Work item: Look through the records and copy every line in which "them" appears.

Content starts

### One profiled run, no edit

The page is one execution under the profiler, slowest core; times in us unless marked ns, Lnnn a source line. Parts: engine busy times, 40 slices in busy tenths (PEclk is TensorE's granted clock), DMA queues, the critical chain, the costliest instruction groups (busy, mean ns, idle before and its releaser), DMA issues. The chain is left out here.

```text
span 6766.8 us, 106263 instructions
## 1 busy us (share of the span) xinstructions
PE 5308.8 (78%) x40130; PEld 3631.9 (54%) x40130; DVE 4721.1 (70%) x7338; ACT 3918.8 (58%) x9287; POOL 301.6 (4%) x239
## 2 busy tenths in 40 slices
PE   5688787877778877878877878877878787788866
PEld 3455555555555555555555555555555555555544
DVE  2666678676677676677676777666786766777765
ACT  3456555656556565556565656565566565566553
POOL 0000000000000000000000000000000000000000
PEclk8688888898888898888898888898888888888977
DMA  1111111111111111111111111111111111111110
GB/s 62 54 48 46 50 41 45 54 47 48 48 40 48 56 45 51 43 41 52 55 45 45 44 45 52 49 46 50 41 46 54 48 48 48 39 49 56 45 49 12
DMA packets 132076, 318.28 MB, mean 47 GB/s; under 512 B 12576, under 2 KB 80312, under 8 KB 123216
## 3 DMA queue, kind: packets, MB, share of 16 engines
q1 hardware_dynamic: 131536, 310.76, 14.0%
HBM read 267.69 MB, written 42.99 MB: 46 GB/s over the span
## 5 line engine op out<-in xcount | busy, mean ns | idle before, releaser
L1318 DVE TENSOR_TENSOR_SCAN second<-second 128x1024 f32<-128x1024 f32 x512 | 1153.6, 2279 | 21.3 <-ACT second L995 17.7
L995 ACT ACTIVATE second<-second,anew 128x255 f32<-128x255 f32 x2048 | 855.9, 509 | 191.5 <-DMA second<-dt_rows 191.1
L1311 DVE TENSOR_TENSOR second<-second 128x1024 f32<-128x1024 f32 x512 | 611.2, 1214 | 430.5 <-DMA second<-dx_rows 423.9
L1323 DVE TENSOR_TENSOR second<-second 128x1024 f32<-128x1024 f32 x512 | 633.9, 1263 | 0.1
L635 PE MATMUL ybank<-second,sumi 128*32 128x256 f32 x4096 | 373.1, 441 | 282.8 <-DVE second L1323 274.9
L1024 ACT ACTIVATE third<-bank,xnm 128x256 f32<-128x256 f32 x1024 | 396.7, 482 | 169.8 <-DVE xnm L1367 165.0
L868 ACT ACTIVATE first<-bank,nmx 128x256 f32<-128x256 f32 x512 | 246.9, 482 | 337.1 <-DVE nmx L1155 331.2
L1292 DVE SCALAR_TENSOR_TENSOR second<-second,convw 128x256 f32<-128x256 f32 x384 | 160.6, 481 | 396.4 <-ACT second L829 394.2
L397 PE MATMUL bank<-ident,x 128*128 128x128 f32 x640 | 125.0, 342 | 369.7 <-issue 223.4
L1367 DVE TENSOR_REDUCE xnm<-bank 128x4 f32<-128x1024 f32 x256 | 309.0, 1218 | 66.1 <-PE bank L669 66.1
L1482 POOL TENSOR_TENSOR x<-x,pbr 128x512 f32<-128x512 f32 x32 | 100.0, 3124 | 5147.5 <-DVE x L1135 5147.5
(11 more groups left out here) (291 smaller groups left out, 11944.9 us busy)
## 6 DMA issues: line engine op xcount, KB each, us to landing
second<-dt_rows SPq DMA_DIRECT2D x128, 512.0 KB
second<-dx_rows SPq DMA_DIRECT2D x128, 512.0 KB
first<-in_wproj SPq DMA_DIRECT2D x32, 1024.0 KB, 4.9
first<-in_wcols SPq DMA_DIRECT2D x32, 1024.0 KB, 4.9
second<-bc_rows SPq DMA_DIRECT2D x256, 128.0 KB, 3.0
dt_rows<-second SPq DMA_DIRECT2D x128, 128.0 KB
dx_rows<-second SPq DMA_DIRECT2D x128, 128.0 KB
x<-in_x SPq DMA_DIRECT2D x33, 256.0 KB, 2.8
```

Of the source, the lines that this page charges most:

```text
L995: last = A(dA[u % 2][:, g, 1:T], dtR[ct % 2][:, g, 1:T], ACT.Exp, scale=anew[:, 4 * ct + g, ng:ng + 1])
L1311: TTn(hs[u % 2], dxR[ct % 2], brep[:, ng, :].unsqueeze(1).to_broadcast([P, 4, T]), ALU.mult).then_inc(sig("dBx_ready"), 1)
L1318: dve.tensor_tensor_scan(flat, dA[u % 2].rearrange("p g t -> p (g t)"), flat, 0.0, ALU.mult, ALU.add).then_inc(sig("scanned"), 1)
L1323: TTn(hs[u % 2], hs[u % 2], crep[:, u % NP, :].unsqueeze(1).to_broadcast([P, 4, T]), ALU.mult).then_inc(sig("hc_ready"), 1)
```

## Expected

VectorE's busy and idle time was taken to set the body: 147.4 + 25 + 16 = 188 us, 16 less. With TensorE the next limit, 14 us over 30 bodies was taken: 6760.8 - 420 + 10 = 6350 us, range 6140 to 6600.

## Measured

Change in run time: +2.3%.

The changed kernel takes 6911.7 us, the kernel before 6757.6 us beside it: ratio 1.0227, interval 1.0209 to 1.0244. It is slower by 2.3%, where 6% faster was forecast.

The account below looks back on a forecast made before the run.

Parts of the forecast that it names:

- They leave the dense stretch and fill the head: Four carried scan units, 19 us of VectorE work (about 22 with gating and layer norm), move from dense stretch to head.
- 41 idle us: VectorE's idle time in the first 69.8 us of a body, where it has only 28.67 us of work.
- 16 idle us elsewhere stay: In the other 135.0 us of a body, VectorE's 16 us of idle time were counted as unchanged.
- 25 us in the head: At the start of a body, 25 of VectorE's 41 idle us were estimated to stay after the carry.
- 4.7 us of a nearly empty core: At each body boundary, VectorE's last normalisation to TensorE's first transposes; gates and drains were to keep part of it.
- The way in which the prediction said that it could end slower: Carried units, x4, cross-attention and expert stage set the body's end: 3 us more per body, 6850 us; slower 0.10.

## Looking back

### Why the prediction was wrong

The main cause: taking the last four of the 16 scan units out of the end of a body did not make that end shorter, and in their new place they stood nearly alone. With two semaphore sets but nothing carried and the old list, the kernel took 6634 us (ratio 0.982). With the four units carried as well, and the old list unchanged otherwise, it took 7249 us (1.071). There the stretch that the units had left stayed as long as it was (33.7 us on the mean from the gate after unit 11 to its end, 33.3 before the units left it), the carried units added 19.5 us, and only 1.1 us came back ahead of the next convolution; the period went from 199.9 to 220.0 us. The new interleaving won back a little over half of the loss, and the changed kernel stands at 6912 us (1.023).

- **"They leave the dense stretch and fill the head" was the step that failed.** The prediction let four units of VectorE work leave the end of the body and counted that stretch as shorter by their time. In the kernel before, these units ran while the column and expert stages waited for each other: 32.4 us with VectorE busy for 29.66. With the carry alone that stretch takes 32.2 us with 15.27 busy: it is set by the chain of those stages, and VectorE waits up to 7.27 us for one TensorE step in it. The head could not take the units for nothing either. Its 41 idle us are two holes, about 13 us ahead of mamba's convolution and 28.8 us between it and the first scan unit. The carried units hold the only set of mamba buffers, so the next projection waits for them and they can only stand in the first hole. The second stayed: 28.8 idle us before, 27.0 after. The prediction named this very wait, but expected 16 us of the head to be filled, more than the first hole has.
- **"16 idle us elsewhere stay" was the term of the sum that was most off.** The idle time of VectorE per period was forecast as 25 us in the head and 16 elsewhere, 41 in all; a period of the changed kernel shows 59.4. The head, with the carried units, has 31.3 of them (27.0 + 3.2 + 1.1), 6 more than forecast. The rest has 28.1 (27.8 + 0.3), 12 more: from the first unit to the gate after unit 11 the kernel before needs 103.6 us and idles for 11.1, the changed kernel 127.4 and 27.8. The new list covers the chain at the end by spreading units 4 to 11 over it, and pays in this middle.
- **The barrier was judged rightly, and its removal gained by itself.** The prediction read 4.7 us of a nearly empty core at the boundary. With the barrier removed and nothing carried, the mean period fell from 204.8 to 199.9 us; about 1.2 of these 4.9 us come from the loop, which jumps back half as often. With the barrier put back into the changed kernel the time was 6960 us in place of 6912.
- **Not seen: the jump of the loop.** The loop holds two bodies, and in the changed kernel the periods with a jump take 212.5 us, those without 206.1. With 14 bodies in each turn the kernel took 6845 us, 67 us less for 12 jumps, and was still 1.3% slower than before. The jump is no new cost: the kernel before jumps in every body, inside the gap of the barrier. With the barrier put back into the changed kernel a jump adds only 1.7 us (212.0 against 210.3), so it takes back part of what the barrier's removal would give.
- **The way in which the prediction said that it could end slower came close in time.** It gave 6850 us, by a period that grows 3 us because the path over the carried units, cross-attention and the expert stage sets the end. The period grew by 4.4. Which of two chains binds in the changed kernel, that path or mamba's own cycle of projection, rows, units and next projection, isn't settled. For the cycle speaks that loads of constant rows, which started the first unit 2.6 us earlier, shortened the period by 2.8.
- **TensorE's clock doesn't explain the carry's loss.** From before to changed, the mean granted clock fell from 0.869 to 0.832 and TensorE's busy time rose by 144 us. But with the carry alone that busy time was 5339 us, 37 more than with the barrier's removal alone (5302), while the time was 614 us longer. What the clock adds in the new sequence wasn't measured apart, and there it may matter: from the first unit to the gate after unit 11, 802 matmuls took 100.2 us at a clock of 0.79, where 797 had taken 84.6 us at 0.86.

Content ends

Exercise response:
- **"They leave the dense stretch and fill the head" was the step that failed.** The prediction let four units of VectorE work leave the end of the body and counted that stretch as shorter by their time. In the kernel before, these units ran while the column and expert stages waited for each other: 32.4 us with VectorE busy for 29.66. With the carry alone that stretch takes 32.2 us with 15.27 busy: it is set by the chain of those stages, and VectorE waits up to 7.27 us for one TensorE step in it. The head could not take the units for nothing either. Its 41 idle us are two holes, about 13 us ahead of mamba's convolution and 28.8 us between it and the first scan unit. The carried units hold the only set of mamba buffers, so the next projection waits for them and they can only stand in the first hole. The second stayed: 28.8 idle us before, 27.0 after. The prediction named this very wait, but expected 16 us of the head to be filled, more than the first hole has.
- **"16 idle us elsewhere stay" was the term of the sum that was most off.** The idle time of VectorE per period was forecast as 25 us in the head and 16 elsewhere, 41 in all; a period of the changed kernel shows 59.4. The head, with the carried units, has 31.3 of them (27.0 + 3.2 + 1.1), 6 more than forecast. The rest has 28.1 (27.8 + 0.3), 12 more: from the first unit to the gate after unit 11 the kernel before needs 103.6 us and idles for 11.1, the changed kernel 127.4 and 27.8. The new list covers the chain at the end by spreading units 4 to 11 over it, and pays in this middle.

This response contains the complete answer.